__WHAT THE EXERCISE ASKS__. Copy out again, unchanged, the listing below from the line that has "L0_ffn_bqkv: float32 [384]" through the line that has "L1_ffn_ru: float32 [8, 128, 512]".

━━━━━ GIVEN RECORDS ━━━━━

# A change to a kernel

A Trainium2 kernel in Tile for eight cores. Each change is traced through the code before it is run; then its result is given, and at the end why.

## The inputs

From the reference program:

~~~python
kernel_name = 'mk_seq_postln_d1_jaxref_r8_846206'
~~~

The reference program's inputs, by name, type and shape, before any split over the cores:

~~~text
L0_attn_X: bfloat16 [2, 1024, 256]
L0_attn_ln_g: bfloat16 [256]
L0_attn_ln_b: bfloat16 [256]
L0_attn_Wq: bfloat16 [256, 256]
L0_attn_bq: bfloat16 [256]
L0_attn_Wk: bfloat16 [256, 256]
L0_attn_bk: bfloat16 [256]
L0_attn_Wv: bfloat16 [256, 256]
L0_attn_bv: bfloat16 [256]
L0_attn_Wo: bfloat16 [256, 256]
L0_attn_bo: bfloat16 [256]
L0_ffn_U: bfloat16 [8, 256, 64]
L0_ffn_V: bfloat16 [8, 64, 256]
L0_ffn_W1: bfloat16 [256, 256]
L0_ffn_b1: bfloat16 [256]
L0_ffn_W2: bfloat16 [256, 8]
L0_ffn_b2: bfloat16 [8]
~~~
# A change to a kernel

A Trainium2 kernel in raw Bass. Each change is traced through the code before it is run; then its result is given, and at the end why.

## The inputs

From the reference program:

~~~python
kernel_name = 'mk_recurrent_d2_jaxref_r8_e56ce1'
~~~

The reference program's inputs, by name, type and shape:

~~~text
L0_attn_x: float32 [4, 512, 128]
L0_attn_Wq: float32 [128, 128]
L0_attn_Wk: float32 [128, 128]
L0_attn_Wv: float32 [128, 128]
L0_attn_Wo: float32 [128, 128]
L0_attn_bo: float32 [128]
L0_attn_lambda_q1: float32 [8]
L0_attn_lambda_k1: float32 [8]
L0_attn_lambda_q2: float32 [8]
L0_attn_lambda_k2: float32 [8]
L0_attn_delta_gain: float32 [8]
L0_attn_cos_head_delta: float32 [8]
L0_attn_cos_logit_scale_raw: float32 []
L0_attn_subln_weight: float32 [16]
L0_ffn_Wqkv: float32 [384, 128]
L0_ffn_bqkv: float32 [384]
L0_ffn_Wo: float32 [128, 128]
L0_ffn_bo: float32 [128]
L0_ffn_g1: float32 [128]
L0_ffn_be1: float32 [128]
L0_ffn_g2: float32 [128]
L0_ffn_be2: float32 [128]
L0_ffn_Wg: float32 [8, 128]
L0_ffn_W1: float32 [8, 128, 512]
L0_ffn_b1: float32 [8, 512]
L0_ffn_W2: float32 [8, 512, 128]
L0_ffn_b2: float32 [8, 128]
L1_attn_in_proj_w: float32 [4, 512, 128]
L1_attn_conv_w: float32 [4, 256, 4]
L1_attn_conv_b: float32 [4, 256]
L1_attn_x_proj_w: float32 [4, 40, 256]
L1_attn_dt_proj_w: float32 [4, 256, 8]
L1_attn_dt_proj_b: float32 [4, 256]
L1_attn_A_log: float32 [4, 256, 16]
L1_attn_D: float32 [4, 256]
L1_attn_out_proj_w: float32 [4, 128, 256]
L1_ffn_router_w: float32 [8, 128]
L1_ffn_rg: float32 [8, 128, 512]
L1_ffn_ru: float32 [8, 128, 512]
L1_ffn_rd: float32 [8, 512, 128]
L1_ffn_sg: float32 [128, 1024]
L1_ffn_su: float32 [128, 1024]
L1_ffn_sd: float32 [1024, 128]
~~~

━━━━━

__RESPONSE FOR THIS EXERCISE__.
L0_ffn_bqkv: float32 [384]
L0_ffn_Wo: float32 [128, 128]
L0_ffn_bo: float32 [128]
L0_ffn_g1: float32 [128]
L0_ffn_be1: float32 [128]
L0_ffn_g2: float32 [128]
L0_ffn_be2: float32 [128]
L0_ffn_Wg: float32 [8, 128]
L0_ffn_W1: float32 [8, 128, 512]
L0_ffn_b1: float32 [8, 512]
L0_ffn_W2: float32 [8, 512, 128]
L0_ffn_b2: float32 [8, 128]
L1_attn_in_proj_w: float32 [4, 512, 128]
L1_attn_conv_w: float32 [4, 256, 4]
L1_attn_conv_b: float32 [4, 256]
L1_attn_x_proj_w: float32 [4, 40, 256]
L1_attn_dt_proj_w: float32 [4, 256, 8]
L1_attn_dt_proj_b: float32 [4, 256]
L1_attn_A_log: float32 [4, 256, 16]
L1_attn_D: float32 [4, 256]
L1_attn_out_proj_w: float32 [4, 128, 256]
L1_ffn_router_w: float32 [8, 128]
L1_ffn_rg: float32 [8, 128, 512]
L1_ffn_ru: float32 [8, 128, 512]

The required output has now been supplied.